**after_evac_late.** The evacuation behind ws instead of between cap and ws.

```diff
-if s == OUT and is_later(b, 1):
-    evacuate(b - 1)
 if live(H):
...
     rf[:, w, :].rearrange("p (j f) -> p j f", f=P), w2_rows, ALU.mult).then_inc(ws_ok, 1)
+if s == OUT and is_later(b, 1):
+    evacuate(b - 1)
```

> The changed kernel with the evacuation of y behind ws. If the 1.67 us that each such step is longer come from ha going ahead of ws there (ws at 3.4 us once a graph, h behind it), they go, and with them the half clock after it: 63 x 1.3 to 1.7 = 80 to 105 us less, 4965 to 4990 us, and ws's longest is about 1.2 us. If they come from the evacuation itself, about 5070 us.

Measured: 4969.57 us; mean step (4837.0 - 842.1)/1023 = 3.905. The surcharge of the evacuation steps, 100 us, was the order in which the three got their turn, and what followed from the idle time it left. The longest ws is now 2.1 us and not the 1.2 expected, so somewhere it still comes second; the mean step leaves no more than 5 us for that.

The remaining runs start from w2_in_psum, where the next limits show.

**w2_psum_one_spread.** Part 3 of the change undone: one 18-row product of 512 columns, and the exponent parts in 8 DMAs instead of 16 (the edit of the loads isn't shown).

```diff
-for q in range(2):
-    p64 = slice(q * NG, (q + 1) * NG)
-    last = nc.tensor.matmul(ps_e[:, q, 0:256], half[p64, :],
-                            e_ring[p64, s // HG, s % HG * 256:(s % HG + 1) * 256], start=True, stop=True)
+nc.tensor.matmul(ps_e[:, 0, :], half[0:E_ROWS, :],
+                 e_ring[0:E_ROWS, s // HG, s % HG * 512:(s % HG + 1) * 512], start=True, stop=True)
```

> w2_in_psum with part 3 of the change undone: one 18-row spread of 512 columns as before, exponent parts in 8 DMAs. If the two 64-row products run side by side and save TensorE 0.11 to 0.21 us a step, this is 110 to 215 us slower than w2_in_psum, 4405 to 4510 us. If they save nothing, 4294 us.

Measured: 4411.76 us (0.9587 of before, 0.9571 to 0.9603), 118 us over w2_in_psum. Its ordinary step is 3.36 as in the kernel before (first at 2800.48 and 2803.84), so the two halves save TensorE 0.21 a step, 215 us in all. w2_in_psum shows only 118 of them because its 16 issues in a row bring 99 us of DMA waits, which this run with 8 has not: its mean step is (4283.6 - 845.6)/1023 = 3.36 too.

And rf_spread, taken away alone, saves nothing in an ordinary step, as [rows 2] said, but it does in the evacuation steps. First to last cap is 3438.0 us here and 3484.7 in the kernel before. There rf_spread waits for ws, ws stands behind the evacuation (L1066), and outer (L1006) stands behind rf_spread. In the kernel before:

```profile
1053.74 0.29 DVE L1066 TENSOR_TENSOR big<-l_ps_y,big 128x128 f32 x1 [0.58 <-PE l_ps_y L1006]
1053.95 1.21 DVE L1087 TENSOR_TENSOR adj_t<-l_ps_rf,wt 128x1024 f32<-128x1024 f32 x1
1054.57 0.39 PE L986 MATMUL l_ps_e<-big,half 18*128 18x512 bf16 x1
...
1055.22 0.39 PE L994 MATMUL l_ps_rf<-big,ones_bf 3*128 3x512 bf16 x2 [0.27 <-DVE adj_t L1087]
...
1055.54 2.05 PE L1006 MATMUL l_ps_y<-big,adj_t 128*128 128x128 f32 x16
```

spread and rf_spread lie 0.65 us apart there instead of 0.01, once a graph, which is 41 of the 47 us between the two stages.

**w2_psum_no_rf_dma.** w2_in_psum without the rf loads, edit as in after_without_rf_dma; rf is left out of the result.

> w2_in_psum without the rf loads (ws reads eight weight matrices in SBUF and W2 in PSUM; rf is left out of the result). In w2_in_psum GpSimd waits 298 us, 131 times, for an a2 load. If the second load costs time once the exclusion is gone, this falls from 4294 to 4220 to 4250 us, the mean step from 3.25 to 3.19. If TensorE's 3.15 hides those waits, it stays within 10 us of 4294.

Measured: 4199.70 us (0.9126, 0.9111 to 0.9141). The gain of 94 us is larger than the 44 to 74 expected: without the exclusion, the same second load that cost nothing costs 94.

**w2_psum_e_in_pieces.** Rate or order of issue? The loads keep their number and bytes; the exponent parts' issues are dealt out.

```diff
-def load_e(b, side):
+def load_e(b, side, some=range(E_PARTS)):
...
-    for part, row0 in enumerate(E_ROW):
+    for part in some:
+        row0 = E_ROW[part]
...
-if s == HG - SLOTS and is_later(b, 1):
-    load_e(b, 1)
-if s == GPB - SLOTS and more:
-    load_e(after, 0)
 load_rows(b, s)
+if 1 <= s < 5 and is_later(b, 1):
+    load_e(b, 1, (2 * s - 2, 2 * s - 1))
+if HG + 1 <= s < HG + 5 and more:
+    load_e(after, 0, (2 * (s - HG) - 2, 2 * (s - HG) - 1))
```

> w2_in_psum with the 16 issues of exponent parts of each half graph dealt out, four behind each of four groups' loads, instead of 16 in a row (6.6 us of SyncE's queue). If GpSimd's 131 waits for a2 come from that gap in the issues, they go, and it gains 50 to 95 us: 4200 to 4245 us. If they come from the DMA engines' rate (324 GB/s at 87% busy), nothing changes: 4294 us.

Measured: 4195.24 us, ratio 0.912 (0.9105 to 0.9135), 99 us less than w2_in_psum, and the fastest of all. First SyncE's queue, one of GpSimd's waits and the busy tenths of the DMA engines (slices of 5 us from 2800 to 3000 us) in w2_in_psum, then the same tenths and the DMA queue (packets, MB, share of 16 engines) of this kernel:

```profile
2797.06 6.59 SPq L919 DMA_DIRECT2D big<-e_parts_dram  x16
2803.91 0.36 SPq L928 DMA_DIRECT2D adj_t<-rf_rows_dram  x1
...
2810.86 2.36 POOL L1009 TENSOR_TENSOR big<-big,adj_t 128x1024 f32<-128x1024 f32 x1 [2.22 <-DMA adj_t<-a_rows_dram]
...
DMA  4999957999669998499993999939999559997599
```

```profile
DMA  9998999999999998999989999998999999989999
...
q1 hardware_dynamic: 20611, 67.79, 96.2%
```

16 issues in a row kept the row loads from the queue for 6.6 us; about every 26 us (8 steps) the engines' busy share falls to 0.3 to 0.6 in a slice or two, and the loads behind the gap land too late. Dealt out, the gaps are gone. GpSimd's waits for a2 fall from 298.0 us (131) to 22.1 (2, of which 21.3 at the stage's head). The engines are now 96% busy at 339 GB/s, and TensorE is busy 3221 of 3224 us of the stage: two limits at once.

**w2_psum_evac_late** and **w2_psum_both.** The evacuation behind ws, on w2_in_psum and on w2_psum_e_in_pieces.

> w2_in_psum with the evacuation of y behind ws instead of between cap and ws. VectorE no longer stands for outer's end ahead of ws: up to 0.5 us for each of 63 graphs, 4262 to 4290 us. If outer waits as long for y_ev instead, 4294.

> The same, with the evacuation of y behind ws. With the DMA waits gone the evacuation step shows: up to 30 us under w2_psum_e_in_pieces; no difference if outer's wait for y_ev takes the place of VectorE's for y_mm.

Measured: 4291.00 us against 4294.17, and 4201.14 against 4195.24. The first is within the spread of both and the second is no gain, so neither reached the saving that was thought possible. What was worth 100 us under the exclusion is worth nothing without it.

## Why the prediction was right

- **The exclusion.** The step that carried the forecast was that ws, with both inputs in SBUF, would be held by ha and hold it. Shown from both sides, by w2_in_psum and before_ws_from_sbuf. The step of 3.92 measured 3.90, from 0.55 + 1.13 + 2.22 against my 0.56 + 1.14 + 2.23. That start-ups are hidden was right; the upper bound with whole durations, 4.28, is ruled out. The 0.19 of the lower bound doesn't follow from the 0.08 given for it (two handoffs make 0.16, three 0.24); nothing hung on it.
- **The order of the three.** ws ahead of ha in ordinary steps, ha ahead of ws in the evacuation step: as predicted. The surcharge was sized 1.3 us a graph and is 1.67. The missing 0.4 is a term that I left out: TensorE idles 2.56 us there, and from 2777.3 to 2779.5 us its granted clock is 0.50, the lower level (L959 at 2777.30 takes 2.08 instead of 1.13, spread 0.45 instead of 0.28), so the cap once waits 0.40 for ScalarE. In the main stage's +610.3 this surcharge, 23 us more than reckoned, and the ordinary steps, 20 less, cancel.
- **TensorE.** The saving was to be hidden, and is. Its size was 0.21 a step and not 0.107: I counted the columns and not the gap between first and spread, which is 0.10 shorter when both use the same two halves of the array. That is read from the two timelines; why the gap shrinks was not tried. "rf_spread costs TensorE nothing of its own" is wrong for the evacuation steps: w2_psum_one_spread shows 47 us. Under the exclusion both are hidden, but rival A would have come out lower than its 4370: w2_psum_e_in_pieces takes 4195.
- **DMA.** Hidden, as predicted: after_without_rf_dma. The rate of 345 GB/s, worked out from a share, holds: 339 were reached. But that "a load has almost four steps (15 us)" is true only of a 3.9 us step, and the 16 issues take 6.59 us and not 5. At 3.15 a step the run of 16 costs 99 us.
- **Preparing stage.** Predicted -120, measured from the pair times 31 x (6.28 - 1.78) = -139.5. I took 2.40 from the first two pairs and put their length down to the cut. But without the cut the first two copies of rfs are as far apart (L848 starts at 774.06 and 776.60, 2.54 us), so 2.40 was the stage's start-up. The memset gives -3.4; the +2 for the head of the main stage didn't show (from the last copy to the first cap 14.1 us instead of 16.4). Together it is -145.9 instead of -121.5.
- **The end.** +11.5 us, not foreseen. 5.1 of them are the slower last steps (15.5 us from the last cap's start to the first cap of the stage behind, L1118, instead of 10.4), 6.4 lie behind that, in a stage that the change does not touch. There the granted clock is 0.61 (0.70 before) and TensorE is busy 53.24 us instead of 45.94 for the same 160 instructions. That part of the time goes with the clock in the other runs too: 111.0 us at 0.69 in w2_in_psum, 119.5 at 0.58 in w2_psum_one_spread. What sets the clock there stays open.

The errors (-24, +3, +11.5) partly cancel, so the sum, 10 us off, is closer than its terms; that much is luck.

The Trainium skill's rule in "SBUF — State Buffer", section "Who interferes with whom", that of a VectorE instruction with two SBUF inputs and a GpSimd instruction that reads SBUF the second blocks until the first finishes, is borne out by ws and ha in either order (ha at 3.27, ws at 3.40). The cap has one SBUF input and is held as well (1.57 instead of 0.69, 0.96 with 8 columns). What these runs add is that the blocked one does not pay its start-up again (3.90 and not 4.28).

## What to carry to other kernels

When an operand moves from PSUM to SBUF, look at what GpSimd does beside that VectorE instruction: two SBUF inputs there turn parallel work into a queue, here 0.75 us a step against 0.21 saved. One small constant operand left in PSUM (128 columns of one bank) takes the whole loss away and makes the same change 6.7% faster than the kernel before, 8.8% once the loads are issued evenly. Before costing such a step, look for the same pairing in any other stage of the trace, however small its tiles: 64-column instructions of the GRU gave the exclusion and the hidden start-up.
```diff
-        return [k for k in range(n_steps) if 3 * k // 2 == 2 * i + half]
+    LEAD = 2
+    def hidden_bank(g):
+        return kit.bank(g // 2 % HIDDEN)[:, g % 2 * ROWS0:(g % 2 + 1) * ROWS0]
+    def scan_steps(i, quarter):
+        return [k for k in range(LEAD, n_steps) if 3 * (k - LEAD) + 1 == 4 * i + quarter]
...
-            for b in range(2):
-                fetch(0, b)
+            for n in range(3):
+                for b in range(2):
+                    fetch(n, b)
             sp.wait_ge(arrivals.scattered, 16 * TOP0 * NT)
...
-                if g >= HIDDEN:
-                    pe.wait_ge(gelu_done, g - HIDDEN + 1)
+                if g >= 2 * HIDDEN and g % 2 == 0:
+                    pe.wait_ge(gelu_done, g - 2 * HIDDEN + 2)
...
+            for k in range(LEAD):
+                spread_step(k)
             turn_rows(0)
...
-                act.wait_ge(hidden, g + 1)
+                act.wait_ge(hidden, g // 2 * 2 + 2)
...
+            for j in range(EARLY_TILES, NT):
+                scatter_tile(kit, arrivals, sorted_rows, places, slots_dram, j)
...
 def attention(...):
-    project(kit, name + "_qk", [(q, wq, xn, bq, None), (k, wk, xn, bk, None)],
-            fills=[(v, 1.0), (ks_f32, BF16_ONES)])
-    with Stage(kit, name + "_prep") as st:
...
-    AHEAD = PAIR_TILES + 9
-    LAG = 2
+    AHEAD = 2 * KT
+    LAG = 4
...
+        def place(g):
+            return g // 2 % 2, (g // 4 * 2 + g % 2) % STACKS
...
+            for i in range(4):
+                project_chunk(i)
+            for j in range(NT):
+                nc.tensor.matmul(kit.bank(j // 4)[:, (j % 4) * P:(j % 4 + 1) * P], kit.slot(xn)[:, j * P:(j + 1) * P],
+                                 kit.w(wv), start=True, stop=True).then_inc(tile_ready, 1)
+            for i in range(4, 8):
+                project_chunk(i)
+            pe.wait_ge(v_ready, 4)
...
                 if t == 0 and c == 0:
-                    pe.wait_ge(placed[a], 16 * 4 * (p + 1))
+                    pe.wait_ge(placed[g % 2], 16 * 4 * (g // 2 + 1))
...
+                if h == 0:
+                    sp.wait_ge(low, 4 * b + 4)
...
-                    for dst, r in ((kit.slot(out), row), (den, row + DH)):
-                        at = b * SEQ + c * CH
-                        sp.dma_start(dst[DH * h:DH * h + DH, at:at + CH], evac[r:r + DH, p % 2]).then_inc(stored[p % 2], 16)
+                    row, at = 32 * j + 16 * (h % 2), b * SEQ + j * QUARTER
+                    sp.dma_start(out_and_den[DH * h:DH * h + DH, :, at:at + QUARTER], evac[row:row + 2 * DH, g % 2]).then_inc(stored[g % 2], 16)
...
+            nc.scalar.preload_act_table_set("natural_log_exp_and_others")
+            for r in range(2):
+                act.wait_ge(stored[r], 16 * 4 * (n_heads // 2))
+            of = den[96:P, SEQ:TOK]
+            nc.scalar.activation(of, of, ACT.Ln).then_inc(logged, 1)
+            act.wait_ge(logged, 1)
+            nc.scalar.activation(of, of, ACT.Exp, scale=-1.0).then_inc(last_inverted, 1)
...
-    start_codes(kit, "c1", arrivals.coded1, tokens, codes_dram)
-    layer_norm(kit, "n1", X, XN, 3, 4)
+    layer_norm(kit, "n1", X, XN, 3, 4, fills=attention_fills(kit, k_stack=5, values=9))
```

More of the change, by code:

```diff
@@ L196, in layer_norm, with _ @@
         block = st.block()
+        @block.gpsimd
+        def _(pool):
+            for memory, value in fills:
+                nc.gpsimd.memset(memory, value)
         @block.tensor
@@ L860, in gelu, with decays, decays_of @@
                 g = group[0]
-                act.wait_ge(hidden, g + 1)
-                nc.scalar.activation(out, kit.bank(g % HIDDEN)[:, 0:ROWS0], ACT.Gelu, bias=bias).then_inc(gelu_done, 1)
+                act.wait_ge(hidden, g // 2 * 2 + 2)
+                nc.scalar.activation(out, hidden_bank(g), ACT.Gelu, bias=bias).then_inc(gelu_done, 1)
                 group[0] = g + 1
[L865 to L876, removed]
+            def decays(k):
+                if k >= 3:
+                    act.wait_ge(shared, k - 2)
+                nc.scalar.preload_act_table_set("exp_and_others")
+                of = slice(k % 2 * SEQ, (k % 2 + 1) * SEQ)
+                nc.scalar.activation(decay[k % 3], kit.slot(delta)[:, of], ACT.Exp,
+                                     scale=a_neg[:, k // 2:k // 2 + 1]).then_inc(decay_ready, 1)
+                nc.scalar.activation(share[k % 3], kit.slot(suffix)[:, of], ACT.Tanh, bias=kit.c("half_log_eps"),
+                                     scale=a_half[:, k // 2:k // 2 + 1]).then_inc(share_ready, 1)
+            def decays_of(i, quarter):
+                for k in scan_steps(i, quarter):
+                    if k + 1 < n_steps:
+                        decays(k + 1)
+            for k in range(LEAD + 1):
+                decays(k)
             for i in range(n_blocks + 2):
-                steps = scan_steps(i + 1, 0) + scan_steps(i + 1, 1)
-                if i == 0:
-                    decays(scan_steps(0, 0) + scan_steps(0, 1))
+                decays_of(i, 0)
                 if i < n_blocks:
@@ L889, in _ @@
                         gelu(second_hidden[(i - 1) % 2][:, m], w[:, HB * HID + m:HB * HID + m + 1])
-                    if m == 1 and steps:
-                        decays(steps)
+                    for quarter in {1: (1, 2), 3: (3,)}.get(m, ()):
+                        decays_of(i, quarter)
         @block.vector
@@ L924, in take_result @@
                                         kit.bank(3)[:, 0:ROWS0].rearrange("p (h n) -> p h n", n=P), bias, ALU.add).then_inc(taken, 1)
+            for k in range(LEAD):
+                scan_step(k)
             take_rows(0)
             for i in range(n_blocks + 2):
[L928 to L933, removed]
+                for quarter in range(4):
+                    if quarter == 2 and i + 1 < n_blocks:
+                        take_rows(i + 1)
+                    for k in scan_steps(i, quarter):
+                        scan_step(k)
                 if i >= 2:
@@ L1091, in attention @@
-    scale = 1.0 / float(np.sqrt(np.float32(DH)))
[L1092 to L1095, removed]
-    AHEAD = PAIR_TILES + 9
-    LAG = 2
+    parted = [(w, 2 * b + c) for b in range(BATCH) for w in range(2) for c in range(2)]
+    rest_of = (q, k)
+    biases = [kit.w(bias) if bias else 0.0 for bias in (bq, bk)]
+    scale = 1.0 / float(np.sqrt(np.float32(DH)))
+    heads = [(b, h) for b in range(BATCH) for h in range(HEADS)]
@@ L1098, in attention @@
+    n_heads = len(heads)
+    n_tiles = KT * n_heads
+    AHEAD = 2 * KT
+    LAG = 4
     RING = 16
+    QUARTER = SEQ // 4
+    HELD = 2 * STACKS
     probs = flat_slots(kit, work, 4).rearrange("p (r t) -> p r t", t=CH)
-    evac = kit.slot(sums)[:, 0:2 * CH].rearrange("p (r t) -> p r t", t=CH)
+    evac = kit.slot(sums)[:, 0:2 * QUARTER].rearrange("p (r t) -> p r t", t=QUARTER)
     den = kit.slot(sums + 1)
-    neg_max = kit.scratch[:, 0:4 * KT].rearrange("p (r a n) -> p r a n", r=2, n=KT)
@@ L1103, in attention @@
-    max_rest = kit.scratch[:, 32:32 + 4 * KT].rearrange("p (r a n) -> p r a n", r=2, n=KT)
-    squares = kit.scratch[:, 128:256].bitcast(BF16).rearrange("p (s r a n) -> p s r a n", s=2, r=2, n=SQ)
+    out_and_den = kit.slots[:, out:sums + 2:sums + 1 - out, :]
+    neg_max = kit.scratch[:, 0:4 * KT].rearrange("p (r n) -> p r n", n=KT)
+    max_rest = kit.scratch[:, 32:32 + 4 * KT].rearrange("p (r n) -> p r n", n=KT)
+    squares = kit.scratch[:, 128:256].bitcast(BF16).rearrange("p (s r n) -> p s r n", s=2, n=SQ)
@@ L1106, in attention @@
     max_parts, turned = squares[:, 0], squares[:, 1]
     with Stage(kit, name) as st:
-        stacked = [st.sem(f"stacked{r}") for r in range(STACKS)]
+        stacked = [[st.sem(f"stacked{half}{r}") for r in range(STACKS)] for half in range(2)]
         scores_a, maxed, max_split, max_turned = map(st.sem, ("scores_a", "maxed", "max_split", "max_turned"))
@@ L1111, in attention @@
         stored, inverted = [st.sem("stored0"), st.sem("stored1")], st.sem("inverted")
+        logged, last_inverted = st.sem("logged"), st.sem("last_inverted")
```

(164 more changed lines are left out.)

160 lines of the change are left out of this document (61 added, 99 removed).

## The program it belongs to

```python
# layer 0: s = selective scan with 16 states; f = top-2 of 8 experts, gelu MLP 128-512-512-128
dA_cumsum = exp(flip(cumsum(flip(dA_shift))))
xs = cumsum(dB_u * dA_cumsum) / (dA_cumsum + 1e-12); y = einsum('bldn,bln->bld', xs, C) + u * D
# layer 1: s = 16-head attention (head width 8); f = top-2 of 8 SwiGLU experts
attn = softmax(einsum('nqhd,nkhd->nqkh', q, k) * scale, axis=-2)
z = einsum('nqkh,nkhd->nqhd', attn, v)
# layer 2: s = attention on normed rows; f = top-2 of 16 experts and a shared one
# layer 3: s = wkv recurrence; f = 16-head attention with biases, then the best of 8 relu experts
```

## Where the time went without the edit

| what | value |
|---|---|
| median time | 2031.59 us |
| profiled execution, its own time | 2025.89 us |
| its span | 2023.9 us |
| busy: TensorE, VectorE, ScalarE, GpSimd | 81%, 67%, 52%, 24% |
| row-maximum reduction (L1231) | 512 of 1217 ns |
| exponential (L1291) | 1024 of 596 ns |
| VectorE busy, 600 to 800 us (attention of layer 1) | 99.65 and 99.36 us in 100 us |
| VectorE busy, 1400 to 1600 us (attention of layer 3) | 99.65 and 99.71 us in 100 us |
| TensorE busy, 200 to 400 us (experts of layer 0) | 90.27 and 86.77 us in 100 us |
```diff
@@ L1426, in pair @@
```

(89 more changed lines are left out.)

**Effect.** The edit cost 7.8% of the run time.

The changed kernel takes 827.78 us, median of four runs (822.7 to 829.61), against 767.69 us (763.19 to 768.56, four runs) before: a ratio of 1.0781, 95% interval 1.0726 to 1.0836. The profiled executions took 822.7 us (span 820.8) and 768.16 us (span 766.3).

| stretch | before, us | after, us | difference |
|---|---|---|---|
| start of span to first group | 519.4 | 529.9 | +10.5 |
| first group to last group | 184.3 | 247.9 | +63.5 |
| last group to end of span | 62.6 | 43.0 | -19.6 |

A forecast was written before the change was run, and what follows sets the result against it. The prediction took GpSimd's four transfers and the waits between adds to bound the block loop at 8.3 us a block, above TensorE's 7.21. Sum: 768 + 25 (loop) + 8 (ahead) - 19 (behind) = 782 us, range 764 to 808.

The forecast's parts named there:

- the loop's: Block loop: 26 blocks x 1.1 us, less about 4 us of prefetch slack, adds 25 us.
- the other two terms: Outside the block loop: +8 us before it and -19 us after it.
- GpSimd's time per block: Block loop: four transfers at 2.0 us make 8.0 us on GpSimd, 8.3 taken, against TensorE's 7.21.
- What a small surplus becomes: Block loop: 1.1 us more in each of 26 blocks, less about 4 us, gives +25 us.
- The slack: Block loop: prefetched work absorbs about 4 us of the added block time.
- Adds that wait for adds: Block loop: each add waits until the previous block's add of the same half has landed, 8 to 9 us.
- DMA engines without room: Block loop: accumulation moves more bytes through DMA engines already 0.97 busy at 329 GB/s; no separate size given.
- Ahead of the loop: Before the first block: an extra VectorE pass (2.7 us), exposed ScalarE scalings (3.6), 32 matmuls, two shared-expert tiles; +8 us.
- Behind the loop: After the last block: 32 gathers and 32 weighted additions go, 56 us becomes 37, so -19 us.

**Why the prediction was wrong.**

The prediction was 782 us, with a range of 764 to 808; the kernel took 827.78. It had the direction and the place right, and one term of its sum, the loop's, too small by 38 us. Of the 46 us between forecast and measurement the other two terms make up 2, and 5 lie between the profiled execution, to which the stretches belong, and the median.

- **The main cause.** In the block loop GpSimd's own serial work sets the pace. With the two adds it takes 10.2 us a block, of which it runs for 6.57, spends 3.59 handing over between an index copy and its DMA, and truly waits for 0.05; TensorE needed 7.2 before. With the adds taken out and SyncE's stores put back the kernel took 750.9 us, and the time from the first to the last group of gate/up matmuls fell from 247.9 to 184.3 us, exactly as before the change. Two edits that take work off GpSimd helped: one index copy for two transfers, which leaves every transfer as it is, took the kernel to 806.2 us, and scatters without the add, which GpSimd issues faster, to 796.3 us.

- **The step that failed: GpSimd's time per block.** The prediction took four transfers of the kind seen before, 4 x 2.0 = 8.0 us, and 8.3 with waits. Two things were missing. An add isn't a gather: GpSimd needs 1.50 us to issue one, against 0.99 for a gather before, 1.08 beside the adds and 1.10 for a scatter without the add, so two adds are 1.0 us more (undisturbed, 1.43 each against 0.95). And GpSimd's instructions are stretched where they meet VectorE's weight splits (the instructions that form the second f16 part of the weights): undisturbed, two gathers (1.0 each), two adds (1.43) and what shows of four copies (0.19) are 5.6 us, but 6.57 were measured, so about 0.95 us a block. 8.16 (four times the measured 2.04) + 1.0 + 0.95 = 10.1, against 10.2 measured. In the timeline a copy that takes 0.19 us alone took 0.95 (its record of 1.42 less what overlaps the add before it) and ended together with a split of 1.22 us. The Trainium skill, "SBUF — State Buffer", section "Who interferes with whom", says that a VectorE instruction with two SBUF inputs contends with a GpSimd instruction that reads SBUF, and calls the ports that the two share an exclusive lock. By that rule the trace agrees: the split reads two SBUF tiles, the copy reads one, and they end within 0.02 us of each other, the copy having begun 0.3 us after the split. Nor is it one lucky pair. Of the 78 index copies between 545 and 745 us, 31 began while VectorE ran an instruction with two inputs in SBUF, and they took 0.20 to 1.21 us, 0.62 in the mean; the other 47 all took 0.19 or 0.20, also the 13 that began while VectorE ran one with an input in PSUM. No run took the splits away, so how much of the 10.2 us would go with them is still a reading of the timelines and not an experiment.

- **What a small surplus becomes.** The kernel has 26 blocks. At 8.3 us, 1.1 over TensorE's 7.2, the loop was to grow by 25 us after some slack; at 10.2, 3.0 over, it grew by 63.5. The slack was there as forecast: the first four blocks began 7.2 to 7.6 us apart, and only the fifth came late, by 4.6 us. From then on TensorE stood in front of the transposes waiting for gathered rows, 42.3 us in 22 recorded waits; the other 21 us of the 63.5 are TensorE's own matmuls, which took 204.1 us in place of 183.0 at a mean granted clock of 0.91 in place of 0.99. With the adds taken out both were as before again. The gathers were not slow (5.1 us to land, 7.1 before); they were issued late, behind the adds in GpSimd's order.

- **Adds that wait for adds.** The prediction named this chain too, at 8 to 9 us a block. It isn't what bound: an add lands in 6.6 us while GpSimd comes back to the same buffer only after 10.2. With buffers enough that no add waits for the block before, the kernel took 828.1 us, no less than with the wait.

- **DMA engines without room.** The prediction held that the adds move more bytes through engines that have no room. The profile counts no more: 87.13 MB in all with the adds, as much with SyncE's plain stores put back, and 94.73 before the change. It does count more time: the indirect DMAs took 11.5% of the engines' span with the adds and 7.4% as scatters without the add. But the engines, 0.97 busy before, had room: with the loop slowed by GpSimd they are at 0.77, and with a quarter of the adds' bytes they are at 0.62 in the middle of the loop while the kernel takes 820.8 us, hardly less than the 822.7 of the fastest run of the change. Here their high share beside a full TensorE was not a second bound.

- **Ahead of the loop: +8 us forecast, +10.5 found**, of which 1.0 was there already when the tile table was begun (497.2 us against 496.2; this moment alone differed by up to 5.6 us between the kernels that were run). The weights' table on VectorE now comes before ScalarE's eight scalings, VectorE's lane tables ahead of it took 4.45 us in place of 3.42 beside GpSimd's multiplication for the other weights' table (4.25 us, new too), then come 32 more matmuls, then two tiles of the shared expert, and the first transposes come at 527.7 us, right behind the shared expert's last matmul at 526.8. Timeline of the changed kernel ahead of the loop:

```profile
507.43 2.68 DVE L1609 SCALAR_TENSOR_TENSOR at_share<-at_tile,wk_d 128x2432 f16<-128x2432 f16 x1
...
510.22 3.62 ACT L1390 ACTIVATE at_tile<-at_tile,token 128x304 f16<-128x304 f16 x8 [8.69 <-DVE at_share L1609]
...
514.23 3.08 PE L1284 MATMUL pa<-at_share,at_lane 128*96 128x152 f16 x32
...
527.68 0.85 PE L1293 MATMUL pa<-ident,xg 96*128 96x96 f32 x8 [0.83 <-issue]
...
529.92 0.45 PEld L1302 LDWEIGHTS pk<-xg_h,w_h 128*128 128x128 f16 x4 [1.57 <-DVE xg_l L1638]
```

- [Task]:
Scan the records above for the lines holding "- The slack: Block" and "- **The main". Transcribe those two and every line between them word for word, and no others.

- [Answer to this exercise]:
- The slack: Block loop: prefetched work absorbs about 4 us of the added block time.
- Adds that wait for adds: Block loop: each add waits until the previous block's add of the same half has landed, 8 to 9 us.
- DMA engines without room: Block loop: accumulation moves more bytes through DMA engines already 0.97 busy at 329 GB/s; no separate size given.
- Ahead of the loop: Before the first block: an extra VectorE pass (2.7 us), exposed ScalarE scalings (3.6), 32 matmuls, two shared-expert tiles; +8 us.
- Behind the loop: After the last block: 32 gathers and 32 weighted additions go, 56 us becomes 37, so -19 us.

**Why the prediction was wrong.**

The prediction was 782 us, with a range of 764 to 808; the kernel took 827.78. It had the direction and the place right, and one term of its sum, the loop's, too small by 38 us. Of the 46 us between forecast and measurement the other two terms make up 2, and 5 lie between the profiled execution, to which the stretches belong, and the median.

- **The main cause.** In the block loop GpSimd's own serial work sets the pace. With the two adds it takes 10.2 us a block, of which it runs for 6.57, spends 3.59 handing over between an index copy and its DMA, and truly waits for 0.05; TensorE needed 7.2 before. With the adds taken out and SyncE's stores put back the kernel took 750.9 us, and the time from the first to the last group of gate/up matmuls fell from 247.9 to 184.3 us, exactly as before the change. Two edits that take work off GpSimd helped: one index copy for two transfers, which leaves every transfer as it is, took the kernel to 806.2 us, and scatters without the add, which GpSimd issues faster, to 796.3 us.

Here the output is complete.